If the mixer and synthesizer allows, you could tune the same device to 2.4 GHz and reconstruct operation of RC cars, or what your neighbour was typing (which is not really that much of a surprising fact, but makes the round in the media lately.

Or you could receive NOAA weather images, or listen to aircraft transponders, or ship transponders, or just tune in to your friendly ham discussions :)

The nice thing about having the ADC sample a relatively high bandwidth is indeed that good filters are expensive – only in the real world.

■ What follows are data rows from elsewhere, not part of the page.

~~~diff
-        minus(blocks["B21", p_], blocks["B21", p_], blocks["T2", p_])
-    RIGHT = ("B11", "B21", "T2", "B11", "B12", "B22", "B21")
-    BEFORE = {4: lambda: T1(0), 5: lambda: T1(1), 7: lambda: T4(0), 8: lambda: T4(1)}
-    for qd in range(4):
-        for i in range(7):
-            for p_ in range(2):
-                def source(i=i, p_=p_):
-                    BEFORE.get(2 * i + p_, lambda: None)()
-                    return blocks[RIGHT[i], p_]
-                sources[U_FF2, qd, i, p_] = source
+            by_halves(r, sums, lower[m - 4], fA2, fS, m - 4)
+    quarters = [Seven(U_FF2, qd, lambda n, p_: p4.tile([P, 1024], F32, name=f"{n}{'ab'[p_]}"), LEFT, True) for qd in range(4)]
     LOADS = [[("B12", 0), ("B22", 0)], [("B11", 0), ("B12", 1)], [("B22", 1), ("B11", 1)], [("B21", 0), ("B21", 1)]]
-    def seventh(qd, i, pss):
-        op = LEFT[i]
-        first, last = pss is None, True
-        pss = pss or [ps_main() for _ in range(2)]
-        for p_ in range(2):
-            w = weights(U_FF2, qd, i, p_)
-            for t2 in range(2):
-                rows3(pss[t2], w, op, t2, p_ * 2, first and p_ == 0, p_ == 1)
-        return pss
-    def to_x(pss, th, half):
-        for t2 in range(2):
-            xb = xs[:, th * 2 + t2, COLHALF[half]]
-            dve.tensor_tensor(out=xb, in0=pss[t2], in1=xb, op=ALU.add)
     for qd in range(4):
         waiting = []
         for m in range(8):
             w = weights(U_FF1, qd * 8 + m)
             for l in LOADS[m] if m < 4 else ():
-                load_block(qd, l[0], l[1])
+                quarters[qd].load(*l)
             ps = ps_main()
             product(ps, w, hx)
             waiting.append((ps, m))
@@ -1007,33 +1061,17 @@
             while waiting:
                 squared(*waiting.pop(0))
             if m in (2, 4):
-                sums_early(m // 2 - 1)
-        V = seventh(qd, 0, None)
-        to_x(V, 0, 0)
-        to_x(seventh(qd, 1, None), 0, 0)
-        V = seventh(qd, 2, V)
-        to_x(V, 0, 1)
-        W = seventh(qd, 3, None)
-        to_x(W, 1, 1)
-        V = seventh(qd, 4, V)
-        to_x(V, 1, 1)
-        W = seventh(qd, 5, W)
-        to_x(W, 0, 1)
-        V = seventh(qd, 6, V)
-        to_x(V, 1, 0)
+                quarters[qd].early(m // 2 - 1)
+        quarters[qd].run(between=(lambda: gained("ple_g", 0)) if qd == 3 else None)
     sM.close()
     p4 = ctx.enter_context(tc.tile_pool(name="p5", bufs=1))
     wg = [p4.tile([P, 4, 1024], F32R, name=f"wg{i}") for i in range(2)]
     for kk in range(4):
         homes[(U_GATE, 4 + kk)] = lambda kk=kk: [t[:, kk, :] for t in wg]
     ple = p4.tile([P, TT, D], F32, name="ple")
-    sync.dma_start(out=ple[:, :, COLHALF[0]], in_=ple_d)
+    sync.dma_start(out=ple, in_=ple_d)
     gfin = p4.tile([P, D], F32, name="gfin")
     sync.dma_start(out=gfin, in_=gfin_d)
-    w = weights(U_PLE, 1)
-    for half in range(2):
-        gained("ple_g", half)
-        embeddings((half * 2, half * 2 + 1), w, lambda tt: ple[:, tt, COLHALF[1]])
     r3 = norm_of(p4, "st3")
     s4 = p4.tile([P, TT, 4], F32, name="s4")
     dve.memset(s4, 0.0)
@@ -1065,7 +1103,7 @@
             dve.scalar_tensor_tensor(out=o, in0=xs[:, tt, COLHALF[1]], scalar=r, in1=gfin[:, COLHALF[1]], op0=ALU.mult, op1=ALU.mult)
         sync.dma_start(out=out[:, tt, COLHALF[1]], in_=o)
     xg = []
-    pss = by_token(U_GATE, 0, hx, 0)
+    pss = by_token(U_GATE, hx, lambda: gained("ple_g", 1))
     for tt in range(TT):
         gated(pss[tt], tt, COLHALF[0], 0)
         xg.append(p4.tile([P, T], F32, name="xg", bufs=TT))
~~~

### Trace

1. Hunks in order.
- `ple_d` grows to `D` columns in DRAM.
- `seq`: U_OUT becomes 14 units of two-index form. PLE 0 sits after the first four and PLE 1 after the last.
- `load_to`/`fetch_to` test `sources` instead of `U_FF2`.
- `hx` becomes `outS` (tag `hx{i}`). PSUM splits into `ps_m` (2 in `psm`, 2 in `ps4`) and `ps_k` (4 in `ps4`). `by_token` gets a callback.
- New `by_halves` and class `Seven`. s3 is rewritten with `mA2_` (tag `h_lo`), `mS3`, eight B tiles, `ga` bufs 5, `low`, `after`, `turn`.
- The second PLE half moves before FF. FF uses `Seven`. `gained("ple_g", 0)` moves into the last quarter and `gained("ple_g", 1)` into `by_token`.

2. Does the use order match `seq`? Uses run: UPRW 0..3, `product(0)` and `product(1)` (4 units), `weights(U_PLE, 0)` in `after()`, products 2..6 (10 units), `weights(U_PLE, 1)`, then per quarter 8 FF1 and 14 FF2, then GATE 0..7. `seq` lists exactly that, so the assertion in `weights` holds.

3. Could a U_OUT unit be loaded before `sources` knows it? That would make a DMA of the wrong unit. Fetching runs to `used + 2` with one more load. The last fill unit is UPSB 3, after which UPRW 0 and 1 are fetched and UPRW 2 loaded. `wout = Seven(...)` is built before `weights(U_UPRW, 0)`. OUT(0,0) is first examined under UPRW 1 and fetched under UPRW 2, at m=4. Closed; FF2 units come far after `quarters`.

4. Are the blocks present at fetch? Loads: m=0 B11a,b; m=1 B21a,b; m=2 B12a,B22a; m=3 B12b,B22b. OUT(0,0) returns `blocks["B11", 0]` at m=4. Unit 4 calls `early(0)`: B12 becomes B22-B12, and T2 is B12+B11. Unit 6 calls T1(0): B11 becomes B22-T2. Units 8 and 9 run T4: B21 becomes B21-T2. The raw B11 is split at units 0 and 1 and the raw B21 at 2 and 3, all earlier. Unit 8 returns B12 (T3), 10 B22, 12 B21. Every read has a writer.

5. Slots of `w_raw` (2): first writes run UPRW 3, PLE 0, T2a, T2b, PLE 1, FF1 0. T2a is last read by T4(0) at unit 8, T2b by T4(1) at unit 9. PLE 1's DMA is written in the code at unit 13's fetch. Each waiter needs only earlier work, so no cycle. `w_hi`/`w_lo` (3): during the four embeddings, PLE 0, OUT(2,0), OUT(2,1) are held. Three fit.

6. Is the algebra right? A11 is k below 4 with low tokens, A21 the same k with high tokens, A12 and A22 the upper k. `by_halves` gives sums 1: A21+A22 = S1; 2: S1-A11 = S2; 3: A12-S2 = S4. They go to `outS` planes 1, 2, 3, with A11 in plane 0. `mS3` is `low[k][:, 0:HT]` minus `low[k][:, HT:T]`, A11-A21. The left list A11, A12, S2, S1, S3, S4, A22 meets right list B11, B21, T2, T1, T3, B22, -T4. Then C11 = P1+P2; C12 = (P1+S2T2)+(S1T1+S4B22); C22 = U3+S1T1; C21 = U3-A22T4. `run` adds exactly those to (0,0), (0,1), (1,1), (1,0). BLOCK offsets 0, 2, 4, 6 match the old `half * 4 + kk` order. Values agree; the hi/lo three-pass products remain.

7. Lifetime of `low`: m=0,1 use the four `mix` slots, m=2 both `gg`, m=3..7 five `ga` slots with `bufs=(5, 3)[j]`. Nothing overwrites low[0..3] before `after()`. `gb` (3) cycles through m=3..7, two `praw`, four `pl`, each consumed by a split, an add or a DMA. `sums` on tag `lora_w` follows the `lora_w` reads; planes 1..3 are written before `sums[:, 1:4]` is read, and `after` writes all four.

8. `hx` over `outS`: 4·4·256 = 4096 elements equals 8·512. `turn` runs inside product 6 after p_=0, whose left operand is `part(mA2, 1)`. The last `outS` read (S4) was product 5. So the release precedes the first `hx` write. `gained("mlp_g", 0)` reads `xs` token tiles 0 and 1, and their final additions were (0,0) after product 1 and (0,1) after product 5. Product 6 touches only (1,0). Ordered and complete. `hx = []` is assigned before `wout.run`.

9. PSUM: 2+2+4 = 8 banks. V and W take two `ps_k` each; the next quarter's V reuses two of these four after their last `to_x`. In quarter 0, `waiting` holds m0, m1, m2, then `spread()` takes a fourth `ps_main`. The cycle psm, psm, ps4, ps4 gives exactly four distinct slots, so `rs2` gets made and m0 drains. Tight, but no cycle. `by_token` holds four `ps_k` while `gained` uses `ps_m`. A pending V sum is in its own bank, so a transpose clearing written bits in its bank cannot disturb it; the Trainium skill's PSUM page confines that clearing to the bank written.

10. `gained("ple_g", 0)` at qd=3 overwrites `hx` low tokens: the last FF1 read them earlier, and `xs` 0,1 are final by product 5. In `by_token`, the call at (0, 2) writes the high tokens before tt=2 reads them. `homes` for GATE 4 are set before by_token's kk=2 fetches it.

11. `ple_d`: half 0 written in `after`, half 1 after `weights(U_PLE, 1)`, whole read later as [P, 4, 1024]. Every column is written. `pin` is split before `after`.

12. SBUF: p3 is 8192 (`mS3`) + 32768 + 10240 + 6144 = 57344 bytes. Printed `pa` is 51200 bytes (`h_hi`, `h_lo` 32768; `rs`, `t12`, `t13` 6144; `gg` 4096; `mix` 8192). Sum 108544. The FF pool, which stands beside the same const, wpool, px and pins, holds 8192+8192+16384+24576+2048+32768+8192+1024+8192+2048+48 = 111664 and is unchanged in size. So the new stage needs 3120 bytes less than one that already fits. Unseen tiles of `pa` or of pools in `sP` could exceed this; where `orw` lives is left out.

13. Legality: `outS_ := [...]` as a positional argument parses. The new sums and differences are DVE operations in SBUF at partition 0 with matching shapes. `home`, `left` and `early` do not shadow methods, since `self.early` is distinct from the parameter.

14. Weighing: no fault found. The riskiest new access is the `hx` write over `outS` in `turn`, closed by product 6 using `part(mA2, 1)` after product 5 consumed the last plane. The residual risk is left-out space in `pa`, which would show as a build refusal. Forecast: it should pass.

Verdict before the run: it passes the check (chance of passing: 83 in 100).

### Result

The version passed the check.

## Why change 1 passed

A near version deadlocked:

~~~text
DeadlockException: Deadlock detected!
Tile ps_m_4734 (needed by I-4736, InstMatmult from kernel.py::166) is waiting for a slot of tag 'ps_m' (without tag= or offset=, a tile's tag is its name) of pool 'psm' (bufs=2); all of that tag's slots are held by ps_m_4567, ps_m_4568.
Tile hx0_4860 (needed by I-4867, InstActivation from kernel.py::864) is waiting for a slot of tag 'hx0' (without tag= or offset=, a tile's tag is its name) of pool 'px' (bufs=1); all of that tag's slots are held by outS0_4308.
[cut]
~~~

If your ADC is not running into any clipping problems, and there's no strong nearby signals that desensitize your analog amplifiers, and let's say you've got a noise floor at -100 dBm/Hz and a CW at -93 dBm, then you'd need a 10 Hz wide filter just to get an SNR of 3dB. Which is pretty complicated and highly specific in analog electronics – but in SDR, you'd just let (if it can do that) the DSP chain give you something very easily processable with a modern CPU, e.g. 0.5MS/s, and then either apply a cascade of decimating filters to further suppress the noise, or just go another route and just estimate the power of that single tone with an algorithm whose job is nothing but to find tones within noise (that could be a so-called parametric spectrum estimator, like ESPRIT).